ValueError when restoring checkpoint with PPO

How severe does this issue affect your experience of using Ray?

  • High: It blocks me to complete my task.

I have used Ray 2.0.0 to train a simple FCNet of 2 layers (256, 256) and store the result in a checkpoint. Later, I read in the checkpoint using

algo = ppo.PPO(config = config, env = env)

This works great to do inferences, although the network’s performance is so-so. However, if I train a model with 3 layers, e.g. [300, 128, 64], then the training works well, but restoring the checkpoint for inference results in the following error message: ValueError: loaded state dict contains a parameter group that doesn't match the size of optimizer's group.

I feel like there’s a config item that I should be setting for the optimizer, or something, but don’t find any guidance in the Ray docs. I would be grateful to anyone who can provide some guidance.

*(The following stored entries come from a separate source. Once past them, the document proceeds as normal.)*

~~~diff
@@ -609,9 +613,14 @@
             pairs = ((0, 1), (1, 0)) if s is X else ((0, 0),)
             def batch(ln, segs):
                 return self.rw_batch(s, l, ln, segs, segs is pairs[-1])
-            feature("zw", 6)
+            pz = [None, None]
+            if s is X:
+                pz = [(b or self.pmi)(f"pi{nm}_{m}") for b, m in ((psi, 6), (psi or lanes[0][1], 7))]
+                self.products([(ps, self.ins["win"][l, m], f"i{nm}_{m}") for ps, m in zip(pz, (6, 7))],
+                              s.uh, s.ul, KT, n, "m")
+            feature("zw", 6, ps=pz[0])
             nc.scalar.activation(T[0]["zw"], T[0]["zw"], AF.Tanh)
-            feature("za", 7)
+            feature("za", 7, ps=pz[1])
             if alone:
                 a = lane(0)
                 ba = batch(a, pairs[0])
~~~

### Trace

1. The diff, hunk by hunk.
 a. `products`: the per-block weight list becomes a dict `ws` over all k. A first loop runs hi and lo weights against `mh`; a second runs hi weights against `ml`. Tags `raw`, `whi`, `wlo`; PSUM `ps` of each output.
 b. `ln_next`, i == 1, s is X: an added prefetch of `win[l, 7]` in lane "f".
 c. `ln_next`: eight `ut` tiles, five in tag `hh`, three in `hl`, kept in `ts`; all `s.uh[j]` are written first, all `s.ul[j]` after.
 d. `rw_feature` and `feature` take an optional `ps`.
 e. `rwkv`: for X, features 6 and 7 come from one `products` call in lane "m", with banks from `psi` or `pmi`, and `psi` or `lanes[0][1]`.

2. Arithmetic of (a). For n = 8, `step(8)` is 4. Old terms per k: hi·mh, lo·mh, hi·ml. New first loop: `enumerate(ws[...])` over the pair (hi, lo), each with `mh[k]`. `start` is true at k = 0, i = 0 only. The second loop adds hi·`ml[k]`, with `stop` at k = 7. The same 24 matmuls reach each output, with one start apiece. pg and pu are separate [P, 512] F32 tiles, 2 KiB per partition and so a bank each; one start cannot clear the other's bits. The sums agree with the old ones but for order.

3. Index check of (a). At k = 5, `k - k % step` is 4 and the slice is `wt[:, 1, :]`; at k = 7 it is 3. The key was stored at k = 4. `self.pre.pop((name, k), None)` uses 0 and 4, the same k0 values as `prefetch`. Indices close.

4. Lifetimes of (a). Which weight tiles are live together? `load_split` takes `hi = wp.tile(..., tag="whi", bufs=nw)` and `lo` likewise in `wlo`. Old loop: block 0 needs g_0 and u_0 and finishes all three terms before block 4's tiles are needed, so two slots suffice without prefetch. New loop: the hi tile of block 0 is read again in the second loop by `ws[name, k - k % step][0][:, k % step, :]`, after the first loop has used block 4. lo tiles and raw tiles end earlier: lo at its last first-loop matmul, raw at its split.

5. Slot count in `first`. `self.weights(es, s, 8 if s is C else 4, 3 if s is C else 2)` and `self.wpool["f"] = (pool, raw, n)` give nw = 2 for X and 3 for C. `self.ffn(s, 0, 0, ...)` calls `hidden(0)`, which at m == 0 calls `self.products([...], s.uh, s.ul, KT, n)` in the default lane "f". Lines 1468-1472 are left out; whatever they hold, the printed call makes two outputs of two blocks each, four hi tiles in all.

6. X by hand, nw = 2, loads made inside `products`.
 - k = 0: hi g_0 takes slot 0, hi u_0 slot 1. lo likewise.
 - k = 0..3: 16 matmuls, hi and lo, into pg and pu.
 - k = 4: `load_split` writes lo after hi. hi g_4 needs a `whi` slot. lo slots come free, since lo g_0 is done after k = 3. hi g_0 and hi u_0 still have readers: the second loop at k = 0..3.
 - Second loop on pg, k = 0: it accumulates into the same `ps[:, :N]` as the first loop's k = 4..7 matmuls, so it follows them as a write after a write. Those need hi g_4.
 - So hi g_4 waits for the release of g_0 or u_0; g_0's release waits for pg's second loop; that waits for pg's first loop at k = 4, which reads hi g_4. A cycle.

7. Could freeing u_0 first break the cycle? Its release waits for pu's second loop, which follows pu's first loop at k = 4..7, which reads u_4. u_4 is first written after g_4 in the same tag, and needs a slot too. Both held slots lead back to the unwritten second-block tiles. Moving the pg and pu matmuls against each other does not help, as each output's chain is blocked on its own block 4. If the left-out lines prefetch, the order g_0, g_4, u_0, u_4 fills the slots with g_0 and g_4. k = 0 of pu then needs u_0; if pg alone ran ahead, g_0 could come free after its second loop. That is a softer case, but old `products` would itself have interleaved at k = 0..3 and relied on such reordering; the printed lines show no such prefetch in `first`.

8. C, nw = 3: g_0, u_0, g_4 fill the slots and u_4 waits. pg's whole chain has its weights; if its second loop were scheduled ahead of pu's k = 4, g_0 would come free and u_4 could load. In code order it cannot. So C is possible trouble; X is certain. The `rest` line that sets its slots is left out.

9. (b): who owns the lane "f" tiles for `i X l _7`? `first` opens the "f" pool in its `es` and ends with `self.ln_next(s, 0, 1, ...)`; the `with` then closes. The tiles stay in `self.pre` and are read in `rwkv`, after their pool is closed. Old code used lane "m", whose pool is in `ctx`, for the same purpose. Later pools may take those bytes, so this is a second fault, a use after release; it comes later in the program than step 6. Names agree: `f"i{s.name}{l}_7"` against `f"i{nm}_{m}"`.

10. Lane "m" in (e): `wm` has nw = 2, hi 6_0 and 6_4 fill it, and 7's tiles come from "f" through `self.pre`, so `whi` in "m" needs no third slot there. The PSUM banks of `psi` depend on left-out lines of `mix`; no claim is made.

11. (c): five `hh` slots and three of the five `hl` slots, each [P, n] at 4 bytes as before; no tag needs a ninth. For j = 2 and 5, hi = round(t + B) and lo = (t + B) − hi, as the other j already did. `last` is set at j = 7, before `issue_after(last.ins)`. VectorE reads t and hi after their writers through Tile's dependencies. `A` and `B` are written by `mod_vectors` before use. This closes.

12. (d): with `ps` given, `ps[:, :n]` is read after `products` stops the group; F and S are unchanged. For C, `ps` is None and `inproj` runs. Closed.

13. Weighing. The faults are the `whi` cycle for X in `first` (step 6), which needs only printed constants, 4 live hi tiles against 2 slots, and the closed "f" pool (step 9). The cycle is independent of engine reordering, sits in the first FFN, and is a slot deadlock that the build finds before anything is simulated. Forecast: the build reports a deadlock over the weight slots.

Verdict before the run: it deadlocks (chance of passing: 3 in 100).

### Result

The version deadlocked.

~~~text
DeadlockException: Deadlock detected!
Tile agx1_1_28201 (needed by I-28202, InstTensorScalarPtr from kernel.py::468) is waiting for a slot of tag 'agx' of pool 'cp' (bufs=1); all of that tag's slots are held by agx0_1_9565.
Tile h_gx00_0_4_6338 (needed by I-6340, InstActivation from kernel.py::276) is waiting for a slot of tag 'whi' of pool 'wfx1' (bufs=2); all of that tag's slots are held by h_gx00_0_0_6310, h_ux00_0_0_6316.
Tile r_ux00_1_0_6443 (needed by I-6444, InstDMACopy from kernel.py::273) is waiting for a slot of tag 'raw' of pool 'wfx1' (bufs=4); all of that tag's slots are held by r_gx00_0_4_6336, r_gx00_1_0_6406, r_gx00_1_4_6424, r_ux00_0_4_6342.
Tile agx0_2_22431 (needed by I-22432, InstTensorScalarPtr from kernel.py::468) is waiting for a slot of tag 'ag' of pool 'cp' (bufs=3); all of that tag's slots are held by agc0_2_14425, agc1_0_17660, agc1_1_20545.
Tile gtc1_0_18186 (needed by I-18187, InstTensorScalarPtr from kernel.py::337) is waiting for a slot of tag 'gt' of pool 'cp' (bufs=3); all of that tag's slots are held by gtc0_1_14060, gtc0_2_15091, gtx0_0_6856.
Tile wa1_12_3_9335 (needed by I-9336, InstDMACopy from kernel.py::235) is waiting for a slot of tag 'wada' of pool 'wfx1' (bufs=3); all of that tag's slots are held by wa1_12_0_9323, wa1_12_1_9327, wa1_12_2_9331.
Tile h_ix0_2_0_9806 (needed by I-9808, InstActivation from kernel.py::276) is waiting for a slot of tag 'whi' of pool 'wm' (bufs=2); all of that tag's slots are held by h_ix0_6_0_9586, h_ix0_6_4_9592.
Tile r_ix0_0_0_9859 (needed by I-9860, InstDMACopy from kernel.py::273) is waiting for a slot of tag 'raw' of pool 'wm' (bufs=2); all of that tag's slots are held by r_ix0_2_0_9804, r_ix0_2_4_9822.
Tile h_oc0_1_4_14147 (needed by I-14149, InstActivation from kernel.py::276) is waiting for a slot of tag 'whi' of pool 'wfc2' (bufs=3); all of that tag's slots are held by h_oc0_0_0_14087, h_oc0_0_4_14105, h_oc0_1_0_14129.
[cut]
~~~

Lightbulb - the checkpoint is correctly storing the 3 layers of network structure, and associated info for the optimizer. What I was missing is in creating the algo I only used the default PPO config parameters, which specifies a 2-layer network. So the restore() method was trying to load a 3-layer checkpoint into a 2-layer structure. Once I specify config["model"]["fcnet_hiddens"] = [300, 128, 64] prior to creating algo, the restore works just fine.